Chest radiographs usually show an enlarged heart with right ventricular and right atrial prominence. The main pulmonary artery shadow is increasingly enlarged as hypertension becomes more severe, and the peripheral lung ﬁelds are oligemic and lack vascular markings. Evidence of right-axis deviation appears on the ECG, with evidence of right ventricular hypertrophy in the precordial leads. There is usually indication of right atrial enlargement, and when changes are severe, inversion of right precordial T waves. Right-sided heart catheterization and radioisotope lung scans provide deﬁnitive evidence of the disease process.
|MECHANICAL DEFENSES AGAINST AND CHRONIC EFFECTS OF PULMONARY EMBOLISM|
Surgical removal of obstructing material related to chronic thromboembolic disease requires a true endarterectomy rather than an embolectomy.

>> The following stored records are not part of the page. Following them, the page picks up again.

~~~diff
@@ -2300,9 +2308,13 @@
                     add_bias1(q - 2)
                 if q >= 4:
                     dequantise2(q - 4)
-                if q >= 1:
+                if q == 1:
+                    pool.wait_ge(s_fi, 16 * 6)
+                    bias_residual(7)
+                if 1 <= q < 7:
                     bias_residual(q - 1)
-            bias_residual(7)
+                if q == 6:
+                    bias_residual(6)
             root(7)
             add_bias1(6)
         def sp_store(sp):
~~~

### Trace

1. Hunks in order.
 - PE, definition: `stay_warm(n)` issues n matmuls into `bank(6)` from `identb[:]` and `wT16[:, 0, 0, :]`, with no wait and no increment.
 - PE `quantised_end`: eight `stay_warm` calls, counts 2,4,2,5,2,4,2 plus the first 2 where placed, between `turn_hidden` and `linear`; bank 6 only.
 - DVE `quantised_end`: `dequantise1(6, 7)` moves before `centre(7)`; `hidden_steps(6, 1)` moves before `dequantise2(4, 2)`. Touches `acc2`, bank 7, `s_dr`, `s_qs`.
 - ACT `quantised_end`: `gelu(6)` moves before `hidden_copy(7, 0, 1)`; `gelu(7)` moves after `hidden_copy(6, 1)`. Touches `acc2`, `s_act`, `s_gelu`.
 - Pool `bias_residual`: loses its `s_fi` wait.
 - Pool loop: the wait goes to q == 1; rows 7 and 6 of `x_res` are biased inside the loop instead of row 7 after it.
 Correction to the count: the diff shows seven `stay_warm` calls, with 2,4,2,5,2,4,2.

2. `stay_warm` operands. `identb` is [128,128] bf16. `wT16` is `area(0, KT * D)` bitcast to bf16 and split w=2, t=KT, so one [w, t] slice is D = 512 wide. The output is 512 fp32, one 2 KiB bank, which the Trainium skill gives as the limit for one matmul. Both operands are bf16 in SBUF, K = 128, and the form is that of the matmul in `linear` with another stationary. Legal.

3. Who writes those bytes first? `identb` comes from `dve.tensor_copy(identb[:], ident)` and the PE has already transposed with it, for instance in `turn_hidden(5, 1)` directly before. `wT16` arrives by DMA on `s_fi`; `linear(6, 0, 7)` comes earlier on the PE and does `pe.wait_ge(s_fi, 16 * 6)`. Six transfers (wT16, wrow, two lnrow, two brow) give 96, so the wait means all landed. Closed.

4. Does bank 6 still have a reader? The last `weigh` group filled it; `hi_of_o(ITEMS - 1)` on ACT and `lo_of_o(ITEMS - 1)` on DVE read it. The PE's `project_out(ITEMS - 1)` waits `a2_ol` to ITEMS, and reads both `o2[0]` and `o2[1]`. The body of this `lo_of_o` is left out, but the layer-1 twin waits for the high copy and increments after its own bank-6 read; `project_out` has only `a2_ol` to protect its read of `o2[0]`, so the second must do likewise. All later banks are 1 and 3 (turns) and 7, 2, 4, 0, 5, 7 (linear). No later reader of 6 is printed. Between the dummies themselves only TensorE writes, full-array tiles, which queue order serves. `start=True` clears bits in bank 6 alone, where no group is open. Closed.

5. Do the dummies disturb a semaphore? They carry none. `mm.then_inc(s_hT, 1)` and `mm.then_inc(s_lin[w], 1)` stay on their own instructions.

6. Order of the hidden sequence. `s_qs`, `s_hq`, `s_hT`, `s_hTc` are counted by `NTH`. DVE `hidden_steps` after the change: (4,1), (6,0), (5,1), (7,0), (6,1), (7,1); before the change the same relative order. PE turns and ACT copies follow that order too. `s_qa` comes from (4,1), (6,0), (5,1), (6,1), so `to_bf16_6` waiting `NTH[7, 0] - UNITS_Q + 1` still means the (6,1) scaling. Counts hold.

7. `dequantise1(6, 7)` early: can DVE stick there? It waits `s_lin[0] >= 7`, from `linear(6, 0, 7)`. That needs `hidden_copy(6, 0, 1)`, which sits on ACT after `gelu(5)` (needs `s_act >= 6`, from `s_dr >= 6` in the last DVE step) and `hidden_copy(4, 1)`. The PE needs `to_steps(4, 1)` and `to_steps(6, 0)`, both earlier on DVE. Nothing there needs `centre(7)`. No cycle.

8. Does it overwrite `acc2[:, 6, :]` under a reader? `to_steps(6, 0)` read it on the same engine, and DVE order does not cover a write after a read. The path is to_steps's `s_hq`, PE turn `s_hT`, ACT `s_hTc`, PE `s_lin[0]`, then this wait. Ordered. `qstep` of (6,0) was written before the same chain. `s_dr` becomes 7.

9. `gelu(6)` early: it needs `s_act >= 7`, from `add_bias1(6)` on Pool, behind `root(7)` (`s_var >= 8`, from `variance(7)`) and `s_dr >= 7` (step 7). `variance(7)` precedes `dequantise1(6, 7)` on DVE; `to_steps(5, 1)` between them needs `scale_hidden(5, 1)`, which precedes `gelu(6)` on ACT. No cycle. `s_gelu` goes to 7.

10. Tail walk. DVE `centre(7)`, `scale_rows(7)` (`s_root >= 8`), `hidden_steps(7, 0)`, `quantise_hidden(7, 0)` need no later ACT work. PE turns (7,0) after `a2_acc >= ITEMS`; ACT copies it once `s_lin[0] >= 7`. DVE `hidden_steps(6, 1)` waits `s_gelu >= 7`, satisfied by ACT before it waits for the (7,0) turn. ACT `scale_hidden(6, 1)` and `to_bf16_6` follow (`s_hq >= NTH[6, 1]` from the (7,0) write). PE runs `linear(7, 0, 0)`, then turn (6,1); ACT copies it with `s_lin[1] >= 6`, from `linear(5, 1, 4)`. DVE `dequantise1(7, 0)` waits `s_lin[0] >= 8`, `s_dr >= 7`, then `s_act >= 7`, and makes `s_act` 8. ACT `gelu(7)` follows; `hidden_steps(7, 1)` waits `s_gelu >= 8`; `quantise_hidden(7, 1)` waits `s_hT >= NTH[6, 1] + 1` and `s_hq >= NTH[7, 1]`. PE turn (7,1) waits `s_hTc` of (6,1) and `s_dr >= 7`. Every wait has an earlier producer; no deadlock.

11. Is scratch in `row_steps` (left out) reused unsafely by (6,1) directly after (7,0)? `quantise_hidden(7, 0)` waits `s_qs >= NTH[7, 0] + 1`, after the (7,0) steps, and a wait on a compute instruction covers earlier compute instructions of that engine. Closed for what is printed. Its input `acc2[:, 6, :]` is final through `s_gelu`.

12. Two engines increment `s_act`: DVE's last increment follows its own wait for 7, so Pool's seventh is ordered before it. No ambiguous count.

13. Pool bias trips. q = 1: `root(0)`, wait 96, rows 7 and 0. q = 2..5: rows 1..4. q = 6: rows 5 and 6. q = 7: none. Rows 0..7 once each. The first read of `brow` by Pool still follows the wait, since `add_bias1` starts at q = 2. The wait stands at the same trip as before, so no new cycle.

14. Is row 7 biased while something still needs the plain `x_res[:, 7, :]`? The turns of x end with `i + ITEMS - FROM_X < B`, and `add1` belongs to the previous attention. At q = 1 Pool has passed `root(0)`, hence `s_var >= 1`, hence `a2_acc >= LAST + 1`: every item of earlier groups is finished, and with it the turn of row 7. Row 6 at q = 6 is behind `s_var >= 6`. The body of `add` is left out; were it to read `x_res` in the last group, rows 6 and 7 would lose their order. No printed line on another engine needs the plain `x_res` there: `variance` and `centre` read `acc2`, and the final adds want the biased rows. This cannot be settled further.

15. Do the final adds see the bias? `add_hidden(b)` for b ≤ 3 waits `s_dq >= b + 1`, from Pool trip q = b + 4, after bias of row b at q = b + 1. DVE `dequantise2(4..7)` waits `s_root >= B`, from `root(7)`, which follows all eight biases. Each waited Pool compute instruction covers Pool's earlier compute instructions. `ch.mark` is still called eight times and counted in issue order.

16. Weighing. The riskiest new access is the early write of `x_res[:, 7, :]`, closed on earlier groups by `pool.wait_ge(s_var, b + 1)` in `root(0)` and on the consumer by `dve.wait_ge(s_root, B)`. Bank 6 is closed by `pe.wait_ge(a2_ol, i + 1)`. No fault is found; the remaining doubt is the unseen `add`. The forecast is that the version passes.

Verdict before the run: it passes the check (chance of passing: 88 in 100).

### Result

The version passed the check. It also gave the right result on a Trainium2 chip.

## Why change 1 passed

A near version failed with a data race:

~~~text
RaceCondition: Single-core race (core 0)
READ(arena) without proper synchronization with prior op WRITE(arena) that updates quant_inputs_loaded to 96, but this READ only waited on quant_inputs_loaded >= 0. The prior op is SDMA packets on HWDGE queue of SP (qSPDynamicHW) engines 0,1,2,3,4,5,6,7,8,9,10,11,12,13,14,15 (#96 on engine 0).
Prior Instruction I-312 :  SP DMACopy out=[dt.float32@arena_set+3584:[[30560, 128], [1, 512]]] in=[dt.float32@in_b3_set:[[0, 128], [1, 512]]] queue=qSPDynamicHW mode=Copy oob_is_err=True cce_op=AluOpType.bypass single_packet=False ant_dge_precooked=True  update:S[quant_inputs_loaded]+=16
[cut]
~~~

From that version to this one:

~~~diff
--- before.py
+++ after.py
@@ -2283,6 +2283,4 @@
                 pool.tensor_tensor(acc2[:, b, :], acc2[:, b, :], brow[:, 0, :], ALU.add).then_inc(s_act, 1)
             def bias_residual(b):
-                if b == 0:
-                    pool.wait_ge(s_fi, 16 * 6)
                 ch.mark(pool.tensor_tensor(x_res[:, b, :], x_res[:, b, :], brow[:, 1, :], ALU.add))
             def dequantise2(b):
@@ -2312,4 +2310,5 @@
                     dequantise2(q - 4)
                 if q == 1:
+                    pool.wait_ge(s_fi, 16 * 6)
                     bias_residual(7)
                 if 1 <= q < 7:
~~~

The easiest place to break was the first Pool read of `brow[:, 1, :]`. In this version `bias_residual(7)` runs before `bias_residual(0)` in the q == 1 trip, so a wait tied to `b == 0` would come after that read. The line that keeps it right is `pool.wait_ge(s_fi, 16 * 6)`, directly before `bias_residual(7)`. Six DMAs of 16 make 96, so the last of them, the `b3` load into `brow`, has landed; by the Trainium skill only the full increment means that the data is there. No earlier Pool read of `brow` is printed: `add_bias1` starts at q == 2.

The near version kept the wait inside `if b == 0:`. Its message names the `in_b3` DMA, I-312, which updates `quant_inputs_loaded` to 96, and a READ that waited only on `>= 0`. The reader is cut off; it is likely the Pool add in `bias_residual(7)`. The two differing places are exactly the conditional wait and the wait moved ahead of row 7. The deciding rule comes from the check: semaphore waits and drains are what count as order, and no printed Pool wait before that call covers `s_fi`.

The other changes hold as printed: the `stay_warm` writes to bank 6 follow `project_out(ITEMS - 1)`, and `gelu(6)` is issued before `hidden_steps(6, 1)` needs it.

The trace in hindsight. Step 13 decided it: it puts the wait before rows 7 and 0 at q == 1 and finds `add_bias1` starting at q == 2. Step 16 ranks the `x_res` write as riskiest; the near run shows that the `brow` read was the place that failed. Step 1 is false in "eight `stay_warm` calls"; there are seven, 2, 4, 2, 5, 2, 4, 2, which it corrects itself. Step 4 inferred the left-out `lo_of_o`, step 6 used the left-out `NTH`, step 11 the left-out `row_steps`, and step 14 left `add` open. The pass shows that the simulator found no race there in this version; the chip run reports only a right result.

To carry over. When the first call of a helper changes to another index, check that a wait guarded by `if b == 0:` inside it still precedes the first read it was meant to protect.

The operation is performed on cardiopulmonary bypass, with deep hypothermia and complete circulatory arrest. Selection of appropriate candidates for the operation is extremely important, and criteria include factors such as surgical accessibility and the absence of severe comorbidity. PTE carries substantial risk, but in experienced hands, it may result in dramatic clinical and hemodynamic improvement. Medical therapy for patients with CTEPH is being explored in clinical trials.